Victory For The Open Web: Europe Rejects ACTA

July 4, 2012 | 22:50
Victory For The Open Web: Europe Rejects ACTA
Victory For The Open Web: Europe Rejects ACTA
Today, the European Parliament rejected ACTA with an overwhelming majority: 478 MEPs voted against and just 39 in favor, 165 abstained.

David Martin rapporteur of the INTA (International Trade) Committee and outspoken opponent of Anti Counterfeiting Trade Agreement held a short speech before the vote:
"ACTA has been rejected by 5 parliamentary commitees. It has been killed off so many times that it now only exists thanks to the EPP life support machine.

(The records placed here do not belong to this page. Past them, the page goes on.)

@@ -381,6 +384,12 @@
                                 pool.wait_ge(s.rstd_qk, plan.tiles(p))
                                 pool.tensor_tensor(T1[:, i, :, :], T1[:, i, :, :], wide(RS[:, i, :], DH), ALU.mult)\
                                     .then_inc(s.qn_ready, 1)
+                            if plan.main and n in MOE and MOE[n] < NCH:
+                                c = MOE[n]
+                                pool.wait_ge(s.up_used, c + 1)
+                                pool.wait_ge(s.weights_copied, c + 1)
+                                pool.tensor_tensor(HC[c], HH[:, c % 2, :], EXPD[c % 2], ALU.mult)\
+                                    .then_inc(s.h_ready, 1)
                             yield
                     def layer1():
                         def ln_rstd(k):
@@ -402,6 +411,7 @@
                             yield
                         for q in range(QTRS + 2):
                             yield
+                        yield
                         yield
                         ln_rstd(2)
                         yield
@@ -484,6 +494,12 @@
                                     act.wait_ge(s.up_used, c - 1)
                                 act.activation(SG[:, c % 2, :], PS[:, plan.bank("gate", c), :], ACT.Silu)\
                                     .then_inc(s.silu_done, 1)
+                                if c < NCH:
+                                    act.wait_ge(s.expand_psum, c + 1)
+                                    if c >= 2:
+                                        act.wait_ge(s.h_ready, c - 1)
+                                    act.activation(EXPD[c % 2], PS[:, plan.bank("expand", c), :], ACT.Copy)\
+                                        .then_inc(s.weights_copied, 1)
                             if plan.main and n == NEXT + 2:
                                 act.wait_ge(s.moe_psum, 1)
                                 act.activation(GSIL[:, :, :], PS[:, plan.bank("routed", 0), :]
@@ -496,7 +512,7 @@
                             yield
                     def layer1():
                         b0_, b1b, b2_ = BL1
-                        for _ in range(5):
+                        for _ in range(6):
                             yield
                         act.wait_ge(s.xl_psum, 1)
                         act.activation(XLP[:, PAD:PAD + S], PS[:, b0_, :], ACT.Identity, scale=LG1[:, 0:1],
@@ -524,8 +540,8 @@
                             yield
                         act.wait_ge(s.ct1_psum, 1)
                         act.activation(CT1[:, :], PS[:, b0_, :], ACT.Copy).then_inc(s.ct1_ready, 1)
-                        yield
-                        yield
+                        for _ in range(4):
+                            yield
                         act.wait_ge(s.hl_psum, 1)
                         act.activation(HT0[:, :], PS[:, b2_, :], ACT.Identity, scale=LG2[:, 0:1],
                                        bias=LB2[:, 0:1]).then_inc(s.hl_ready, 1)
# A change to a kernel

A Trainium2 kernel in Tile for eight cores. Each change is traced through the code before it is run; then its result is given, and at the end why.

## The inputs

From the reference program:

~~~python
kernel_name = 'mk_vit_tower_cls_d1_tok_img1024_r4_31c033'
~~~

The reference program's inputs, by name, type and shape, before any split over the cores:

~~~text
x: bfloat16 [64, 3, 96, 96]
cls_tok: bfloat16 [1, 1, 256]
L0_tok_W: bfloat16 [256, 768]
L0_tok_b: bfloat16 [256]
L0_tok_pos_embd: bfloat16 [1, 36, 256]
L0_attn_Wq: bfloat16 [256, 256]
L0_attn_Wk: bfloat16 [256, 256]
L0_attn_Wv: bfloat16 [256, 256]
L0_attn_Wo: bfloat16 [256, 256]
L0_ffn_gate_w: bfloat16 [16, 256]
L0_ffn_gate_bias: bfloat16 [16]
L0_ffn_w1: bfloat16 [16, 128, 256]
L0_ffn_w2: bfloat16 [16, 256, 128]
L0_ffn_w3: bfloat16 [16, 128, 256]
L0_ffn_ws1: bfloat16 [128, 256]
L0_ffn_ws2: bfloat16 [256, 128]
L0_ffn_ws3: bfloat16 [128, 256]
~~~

No emergency surgery, no transplant, no large period of recuperation is going to save ACTA. It's time to give it its last rites. Time to allow its friends to mourn and for the rest of us to get on with our lives. Thank you Mr President."

After the vote had been casted MEPs held up posters saying: Hello Democracy Goodbye Acta.

The European Commission -the indirectly chosen executive body of the EU- is a fierce proponent of signing the international treaty and has put severe political pressure on the Parliament to vote in favor. The nay-vote is considered a coming-of-age for the Parliament which has been accused in the past of lap-dogish tendencies toward the Commission. In their vote against ACTA they have clearly chosen to listen to the voice of hundreds of thousands of EU citizens who have been protesting against the bill since February over the political games of the Commission.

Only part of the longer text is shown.